“Y si me preguntas por qué soy profesor, te puedo decir lo que le contesté a quien fue mi tutor en el colegio, Eliahu Kehati: porque quisiera que, por lo menos, algunos de mis alumnos sintieran lo que tú me hiciste sentir: la pasión de preguntar ¿por qué?”, afirmé en una entrevista muy reciente.

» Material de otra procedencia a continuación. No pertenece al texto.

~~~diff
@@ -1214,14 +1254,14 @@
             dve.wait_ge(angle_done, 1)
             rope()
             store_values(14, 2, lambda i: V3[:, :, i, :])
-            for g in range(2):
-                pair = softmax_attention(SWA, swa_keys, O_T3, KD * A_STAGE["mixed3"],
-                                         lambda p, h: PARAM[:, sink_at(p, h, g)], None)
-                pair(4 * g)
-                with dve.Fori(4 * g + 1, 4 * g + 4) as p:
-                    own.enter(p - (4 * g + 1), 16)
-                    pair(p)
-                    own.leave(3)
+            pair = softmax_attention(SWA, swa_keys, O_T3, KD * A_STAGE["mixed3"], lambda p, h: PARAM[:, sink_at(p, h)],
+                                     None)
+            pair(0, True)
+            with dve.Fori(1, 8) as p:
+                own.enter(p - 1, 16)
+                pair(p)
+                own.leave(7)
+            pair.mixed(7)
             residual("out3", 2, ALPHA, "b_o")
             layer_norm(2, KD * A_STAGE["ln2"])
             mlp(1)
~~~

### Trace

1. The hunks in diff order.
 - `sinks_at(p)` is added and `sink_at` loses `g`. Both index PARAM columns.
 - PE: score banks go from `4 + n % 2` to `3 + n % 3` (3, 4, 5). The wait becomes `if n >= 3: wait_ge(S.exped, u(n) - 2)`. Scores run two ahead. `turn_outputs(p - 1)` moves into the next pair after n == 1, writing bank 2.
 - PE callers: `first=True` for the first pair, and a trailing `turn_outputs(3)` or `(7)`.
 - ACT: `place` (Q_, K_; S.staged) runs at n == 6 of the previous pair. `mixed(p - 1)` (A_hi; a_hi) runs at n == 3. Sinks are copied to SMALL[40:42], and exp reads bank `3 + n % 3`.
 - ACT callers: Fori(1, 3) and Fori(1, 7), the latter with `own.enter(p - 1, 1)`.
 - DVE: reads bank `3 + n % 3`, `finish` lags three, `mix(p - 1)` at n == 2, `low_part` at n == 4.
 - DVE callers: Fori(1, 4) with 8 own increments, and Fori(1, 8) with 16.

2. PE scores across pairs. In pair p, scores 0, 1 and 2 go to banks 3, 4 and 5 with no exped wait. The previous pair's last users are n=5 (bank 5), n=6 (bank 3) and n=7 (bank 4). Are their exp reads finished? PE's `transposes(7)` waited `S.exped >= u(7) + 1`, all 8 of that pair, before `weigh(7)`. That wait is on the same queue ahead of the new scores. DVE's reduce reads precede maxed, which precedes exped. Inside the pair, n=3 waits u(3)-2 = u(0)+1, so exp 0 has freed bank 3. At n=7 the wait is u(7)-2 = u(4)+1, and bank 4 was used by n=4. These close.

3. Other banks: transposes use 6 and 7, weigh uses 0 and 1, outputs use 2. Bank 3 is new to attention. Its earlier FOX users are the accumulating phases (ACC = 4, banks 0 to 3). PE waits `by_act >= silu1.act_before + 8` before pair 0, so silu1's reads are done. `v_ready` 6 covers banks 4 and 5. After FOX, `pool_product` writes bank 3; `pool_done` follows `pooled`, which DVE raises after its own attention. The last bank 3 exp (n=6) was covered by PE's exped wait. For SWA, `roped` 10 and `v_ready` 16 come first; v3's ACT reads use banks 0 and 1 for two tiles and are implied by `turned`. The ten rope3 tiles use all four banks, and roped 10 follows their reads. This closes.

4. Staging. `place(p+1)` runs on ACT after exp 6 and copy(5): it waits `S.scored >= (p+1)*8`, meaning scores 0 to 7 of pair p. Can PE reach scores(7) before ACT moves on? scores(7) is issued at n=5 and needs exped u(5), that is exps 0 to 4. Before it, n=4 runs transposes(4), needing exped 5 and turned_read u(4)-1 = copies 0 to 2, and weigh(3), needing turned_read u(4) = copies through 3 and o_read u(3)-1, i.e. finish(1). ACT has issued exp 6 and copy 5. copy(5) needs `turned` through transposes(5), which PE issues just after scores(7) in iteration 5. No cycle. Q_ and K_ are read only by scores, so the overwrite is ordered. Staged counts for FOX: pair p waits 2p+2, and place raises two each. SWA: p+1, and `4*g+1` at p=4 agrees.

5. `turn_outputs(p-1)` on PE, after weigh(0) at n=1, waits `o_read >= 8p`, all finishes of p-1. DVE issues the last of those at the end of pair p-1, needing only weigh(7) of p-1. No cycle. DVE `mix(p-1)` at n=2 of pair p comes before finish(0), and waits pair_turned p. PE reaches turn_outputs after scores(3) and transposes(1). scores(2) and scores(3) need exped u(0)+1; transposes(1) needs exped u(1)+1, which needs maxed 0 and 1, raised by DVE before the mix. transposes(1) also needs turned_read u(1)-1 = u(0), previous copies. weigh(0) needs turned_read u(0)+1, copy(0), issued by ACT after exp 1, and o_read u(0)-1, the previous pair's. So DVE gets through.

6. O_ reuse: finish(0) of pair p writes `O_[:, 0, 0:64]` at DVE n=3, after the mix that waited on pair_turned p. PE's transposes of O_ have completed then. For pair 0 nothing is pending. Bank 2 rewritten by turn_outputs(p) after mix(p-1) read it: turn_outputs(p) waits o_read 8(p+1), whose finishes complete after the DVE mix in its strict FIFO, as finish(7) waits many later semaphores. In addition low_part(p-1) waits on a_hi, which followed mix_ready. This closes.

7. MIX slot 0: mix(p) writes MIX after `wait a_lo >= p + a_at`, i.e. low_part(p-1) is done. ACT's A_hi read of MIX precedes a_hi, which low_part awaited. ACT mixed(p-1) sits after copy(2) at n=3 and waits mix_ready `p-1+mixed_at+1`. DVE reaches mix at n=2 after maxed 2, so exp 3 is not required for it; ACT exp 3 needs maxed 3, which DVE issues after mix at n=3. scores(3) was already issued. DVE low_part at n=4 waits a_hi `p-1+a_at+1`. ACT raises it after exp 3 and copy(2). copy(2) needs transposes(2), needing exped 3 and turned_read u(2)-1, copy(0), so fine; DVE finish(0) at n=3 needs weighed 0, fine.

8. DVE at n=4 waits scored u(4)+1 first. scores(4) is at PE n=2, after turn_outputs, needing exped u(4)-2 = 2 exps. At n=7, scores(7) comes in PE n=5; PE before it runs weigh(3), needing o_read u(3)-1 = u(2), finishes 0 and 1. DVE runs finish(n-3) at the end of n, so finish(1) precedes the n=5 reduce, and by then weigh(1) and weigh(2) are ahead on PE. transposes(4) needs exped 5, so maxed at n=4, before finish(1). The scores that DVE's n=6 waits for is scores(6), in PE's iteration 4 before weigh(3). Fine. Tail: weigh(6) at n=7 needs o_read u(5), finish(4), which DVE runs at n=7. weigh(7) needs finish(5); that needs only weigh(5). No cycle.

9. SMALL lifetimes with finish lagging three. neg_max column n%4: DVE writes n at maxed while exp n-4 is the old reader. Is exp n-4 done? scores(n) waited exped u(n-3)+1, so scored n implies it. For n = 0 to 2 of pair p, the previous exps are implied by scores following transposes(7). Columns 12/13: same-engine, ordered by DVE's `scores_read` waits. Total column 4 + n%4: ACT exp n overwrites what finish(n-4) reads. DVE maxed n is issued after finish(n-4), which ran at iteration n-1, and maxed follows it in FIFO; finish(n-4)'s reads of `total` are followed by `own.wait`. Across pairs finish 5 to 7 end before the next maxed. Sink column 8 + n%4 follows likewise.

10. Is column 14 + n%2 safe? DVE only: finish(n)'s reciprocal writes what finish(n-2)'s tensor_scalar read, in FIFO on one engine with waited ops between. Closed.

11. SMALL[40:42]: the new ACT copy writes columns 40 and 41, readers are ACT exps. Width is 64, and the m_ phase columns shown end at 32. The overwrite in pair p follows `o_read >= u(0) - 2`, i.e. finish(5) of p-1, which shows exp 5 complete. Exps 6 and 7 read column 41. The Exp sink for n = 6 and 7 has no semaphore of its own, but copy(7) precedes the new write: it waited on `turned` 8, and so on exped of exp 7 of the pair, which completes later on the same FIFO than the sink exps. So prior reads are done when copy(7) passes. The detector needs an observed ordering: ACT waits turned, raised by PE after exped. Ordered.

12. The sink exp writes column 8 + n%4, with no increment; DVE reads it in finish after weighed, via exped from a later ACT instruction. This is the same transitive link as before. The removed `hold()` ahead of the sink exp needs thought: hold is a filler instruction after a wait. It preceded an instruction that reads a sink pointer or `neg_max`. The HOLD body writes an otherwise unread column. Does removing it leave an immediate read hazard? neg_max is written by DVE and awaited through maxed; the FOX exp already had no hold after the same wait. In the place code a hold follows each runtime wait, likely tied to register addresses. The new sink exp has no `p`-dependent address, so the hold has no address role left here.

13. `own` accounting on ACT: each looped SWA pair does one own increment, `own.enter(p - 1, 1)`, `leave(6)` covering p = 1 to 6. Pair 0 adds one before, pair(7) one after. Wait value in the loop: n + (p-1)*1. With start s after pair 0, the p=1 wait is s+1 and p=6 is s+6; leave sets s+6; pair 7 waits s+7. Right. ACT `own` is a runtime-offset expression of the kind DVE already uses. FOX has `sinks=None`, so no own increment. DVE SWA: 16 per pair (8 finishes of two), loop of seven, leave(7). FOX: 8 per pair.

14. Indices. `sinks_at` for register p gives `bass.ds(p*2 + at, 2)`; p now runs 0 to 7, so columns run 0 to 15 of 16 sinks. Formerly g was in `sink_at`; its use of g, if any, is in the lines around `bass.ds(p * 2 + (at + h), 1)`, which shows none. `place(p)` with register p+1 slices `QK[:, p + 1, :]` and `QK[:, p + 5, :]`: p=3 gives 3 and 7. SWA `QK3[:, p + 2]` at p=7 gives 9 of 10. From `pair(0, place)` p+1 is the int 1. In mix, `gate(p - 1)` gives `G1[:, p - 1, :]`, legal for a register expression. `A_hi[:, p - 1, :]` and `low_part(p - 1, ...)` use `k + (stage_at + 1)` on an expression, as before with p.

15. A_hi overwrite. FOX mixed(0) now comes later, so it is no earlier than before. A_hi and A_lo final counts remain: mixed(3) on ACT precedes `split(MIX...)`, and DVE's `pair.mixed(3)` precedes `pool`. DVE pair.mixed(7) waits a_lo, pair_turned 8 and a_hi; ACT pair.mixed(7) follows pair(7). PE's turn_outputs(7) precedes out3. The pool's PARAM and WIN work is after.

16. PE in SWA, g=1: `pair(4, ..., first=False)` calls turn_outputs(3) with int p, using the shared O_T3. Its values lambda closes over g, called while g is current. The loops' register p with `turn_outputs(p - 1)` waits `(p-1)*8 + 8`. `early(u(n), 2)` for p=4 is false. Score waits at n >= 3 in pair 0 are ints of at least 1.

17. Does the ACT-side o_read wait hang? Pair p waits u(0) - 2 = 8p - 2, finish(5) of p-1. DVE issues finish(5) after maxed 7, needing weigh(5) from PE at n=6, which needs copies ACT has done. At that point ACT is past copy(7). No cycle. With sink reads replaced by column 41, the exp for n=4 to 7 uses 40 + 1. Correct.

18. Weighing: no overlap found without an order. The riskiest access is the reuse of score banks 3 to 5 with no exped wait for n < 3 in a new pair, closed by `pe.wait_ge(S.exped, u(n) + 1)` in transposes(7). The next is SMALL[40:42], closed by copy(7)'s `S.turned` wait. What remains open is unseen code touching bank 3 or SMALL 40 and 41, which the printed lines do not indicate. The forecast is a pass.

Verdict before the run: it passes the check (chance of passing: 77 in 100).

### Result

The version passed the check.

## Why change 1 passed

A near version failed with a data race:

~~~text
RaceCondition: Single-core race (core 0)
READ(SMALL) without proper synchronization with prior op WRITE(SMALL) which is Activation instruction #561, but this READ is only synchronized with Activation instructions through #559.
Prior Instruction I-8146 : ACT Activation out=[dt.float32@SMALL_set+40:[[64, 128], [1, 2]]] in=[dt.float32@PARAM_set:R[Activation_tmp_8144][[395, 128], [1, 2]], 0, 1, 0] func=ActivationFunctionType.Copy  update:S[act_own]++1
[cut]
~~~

A las pocas horas tuve frente a mí la foto de Kehati, hoy en un hogar para pacientes con Alzheimer. Ya tenía muchos años de viejo, frágil y achacoso. Pero sus ojos, hasta hace poco inquietos, irónicos y a veces agresivos, ahora solo proyectan un infinito vacío.
En esos cuadernos en los que, al final del último año de secundaria, los promocionales se desean unos a otros lo mejor, aseguran que aunque no hubo mucha relación sí ha existido aprecio a virtudes en general que no se precisan, y se jura que la vida no los separará, mi tutor escribió lo siguiente:
“Si te esforzaste y no encontraste, no te creeré; si no te esforzaste y llegaste, no te creeré; si te esforzaste y encontraste, te creeré”.
De eso van a cumplirse 50 años. No deja mucho lugar a la casualidad ni a la suerte. Pero tiene sentido, visto en retrospectiva, dedicado a un joven curioso, disperso, de iniciativas vigorosas, pero no siempre sostenidas.
¿Llegué, me esforcé? Si te referías, querido profesor, a que nunca he ahorrado energías para construir palabras e imágenes que encuentren el camino a otras mentes, de reconocer en otros ojos la experiencia de haber hallado un sentido inesperado, pues, sí, aunque no todas, suficientes veces.
Ahora, que no sabes que no sabes, que tu mirada se ha vaciado de preguntas, que ni absorbe ni devuelve, que no tiene ni esfuerzo ni llegada, te rindo mi homenaje y me reafirmo en que la pasión por la pregunta es el meollo de la educación.